Mas se esses e tantos outros artistas, com suas obras radicais e provocativas me guiaram pela vida, foi só recentemente que entrei em contato com a expressão “MA” e pude descobrir que aquele modo de estar no mundo dos japoneses tem muito a ver com minhas buscas artísticas. Para a pesquisadora Michiko Okano o “MA” está presente quase que de forma intuitiva nas artes, arquitetura e nas relações interpessoais daquele povo, é uma potência, um devir. Segundo Okano podemos tentar traduzir o “MA” como um “tempo necessário de preparação para o que está por vir”. No ocidente o vazio normalmente é tido como um espaço onde não há nada, mas no “MA” pode ser identificado como esse “espaço radicalmente disponível”.
Nesses meses de pandemia fiquei em casa e entre um trabalho virtual e outro pude refletir um pouco sobre essa grande parada (necessária) do planeta, um mito já contado por Raul Seixas, nosso maluco beleza, em seu profético “O dia em que a terra parou”. Uma profecia irrealizável e delirante, mas agora parece que chegamos tão perto!
Desde a revolução industrial (ou desde sempre) nós humanos trabalhamos muito, produzimos loucamente, falamos sem parar, pensamos sem parar, refletimos, inventamos coisas, progredimos, consumimos, matamos, desmatamos, perdemos dinheiro, ganhamos, pedimos a palavra, insistimos na nossa posição, fazemos muito barulho… E poluímos.
Agora seria a hora de parar, parar de verdade! O corpo terráqueo está implorando pelo silêncio, pelo vazio “radicalmente disponível”.

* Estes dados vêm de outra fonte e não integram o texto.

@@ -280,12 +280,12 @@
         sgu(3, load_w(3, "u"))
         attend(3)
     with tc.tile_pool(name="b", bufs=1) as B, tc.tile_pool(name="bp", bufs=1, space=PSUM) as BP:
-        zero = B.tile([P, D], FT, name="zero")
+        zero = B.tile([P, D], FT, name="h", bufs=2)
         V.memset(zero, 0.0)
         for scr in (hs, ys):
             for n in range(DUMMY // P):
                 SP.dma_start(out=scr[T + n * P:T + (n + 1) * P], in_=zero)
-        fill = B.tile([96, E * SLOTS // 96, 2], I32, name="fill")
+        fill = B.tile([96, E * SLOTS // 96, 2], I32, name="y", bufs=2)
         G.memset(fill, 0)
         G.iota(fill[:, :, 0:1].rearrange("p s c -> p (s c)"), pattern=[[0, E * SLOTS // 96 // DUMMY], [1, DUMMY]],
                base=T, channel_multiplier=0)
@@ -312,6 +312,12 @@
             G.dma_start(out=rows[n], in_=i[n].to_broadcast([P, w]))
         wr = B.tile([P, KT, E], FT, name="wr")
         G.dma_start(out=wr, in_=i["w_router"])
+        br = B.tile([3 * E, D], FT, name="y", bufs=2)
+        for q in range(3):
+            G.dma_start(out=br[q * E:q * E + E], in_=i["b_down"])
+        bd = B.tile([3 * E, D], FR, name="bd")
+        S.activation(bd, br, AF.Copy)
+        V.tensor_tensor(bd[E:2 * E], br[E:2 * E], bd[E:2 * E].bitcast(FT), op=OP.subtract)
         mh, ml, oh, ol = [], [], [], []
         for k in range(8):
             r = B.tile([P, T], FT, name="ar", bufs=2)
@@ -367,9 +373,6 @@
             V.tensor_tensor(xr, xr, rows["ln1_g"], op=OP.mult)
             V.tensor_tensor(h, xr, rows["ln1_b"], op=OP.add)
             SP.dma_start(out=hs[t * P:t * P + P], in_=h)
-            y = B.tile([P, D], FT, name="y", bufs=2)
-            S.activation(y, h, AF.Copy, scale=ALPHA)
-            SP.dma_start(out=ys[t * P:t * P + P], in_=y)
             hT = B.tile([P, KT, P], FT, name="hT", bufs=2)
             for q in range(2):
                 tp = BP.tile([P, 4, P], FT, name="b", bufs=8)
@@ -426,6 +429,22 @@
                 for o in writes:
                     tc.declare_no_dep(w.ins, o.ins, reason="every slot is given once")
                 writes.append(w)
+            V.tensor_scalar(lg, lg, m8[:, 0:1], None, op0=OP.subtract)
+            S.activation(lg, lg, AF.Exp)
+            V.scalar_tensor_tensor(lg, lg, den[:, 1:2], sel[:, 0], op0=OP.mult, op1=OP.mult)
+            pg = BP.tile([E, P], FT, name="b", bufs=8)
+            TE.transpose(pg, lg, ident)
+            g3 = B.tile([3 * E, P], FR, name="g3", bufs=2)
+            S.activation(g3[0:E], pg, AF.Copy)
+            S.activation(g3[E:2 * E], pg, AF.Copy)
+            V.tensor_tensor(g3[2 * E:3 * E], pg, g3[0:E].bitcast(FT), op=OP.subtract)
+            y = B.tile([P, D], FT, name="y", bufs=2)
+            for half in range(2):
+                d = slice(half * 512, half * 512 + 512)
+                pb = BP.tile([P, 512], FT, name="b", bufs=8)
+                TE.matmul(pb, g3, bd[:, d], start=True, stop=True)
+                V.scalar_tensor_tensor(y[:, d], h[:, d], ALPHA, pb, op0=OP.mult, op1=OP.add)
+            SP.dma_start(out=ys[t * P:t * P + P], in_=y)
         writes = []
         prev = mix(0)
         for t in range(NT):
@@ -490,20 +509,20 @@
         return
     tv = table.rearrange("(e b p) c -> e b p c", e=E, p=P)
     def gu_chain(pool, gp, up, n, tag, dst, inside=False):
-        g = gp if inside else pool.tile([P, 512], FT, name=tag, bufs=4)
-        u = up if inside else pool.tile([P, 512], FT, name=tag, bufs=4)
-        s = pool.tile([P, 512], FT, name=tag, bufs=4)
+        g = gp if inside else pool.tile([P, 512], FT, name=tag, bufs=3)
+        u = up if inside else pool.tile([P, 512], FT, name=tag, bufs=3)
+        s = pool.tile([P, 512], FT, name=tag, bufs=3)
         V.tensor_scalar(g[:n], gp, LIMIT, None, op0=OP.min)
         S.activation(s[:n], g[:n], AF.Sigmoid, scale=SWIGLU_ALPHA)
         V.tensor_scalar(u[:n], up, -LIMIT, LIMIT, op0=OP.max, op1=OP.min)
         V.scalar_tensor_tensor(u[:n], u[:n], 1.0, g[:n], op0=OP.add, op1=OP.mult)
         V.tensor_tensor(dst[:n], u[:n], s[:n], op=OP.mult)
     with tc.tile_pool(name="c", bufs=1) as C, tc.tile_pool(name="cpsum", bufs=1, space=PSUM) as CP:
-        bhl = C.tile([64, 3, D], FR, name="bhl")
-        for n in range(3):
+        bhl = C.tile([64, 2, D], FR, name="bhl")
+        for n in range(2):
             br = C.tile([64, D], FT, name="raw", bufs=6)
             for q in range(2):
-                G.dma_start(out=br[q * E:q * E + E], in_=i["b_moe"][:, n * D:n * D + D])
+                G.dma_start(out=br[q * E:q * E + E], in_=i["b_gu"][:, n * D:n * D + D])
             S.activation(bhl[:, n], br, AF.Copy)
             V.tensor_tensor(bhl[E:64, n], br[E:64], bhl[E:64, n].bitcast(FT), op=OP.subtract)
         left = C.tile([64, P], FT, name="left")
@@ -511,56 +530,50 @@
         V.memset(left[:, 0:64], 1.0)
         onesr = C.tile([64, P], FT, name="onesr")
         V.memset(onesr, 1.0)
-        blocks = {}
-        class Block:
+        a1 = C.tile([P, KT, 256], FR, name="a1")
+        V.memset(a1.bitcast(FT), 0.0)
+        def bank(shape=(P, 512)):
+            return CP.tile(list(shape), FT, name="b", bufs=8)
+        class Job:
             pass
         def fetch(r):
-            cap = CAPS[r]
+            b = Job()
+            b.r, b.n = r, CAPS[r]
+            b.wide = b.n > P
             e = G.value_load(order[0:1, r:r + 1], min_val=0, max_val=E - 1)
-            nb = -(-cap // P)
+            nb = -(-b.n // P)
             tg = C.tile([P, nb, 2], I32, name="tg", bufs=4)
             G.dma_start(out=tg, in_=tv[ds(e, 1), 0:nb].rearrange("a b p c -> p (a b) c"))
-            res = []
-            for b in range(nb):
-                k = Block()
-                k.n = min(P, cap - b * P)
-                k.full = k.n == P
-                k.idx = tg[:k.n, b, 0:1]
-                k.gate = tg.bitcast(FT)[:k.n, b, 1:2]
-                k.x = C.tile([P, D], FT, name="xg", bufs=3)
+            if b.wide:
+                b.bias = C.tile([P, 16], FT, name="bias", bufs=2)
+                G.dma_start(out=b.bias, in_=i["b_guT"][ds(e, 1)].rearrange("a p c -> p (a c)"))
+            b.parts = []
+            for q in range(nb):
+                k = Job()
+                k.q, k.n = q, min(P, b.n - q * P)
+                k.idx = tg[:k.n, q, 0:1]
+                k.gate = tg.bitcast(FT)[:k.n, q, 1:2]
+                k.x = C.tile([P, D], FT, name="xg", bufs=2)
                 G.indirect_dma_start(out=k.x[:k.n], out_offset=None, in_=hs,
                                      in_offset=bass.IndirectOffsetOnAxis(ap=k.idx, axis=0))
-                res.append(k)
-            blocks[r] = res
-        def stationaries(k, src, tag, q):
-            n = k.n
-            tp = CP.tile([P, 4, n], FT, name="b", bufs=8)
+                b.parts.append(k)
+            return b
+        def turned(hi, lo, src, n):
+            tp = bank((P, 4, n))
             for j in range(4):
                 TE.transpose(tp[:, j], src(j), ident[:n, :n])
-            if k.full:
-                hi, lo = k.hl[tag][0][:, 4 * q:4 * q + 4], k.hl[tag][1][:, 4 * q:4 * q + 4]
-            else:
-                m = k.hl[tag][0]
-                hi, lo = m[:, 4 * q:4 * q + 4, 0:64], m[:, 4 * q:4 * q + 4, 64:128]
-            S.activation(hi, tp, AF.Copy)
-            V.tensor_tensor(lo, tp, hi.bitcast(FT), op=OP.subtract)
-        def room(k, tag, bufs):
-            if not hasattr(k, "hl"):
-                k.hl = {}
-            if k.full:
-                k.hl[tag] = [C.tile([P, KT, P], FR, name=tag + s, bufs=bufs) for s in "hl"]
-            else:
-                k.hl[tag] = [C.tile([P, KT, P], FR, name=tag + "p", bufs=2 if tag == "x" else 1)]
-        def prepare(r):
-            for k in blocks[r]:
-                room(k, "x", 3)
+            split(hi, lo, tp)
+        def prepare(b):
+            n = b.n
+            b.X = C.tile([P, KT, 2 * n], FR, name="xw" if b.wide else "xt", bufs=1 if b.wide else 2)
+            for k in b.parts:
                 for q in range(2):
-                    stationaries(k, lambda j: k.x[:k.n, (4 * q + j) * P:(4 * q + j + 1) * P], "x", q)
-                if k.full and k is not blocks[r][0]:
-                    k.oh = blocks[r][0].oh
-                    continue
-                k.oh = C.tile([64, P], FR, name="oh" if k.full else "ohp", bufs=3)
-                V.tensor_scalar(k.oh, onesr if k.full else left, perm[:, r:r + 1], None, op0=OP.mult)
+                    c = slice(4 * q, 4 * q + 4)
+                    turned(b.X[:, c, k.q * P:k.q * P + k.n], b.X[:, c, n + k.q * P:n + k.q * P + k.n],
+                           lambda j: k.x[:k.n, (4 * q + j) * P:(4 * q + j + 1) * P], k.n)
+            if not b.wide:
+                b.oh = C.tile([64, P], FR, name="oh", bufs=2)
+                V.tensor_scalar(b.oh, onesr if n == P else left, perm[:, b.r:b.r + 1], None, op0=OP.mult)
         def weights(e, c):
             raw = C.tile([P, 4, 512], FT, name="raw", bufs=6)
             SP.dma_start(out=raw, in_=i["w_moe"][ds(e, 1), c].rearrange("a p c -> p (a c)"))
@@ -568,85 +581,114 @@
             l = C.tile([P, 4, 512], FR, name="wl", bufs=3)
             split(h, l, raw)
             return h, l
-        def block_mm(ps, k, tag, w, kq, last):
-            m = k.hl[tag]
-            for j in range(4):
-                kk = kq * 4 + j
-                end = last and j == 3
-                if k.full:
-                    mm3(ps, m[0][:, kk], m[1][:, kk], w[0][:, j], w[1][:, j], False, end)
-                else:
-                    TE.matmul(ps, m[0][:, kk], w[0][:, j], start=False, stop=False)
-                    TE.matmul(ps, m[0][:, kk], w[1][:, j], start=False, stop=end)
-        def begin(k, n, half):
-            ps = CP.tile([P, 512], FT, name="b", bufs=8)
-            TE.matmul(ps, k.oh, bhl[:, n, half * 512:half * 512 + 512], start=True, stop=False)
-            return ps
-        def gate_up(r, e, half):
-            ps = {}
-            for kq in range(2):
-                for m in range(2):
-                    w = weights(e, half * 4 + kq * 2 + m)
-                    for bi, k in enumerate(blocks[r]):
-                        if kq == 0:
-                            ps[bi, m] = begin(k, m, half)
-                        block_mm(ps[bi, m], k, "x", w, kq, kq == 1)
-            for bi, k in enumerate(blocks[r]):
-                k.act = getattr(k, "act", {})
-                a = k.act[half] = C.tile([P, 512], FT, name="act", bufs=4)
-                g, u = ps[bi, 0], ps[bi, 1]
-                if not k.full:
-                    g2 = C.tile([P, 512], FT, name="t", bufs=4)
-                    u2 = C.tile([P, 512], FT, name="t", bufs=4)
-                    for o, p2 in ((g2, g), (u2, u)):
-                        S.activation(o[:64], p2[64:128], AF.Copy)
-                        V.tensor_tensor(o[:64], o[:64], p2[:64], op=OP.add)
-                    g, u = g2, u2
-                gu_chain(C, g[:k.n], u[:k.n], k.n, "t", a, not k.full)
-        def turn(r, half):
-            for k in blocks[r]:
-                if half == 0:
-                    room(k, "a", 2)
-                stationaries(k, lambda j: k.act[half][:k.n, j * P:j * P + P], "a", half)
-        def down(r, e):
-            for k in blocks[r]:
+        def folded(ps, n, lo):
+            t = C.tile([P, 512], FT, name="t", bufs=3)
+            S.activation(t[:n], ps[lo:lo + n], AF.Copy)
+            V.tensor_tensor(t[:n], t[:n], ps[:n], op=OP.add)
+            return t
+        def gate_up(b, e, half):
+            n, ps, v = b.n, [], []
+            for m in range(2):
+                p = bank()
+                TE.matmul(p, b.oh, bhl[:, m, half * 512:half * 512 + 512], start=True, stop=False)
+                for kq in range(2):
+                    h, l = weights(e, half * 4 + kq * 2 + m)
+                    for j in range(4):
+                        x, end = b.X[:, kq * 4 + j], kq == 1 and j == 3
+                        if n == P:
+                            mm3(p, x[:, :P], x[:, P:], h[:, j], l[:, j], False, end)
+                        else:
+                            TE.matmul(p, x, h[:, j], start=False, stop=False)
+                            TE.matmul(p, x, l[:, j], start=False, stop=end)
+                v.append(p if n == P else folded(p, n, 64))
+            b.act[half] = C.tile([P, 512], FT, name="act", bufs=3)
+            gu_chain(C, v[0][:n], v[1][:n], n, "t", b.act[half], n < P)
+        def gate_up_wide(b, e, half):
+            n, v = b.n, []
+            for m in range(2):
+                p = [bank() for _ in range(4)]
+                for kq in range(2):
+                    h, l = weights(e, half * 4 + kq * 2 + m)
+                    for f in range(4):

Precisamos apagar a luz pois estamos muito doentes. Mas não somos capazes dessa pausa. O mercado (bolsa de que valores?) prova que não somos capazes dessa pausa, a necessidade de sobrevivência e as grandes e vergonhosas desigualdades econômicas e sociais provam que não. Nossa ansiedade, vaidade, o desejo desesperado de ser visto, de ser ouvido, o medo da morte, o medo de estar só e todas as nossas “humanices” não nos deixam parar.
No entanto podemos nos inspirar estrategicamente na arte e entrar agora no “modo pausa”. Nossos teatros esvaziados já vivem assim. Então fique em casa se puder, se não puder, use máscara, fique em silêncio, fale menos. Podemos até nos permitir, num jogo semiótico criativo, concluir que o coronavírus se espalha menos se as pessoas ficarem com suas bocas fechadas. É chocante vê-las falando sem parar, como se não houvesse milhares de mortos, como se fosse possível festejar, como se a opinião delas (e a nossa) fosse importante agora.
Assim, neste momento de luto, eu gostaria de propor uma ação inspirada na arte: Desaparecer, vestir-se de total ausência, sumir. A própria aparição nos meios virtuais já me parece uma grande ausência, de fato, nós artistas do palco estamos agora em nenhum lugar. Talvez seja o caso de reconhecer isso e serenamente aceitar tal condição. O palco, vivendo sua vocação mais profunda de ser apenas chão, nos aguarda em silêncio.
Penso agora como é potente um palco vazio. Em breve voltaremos!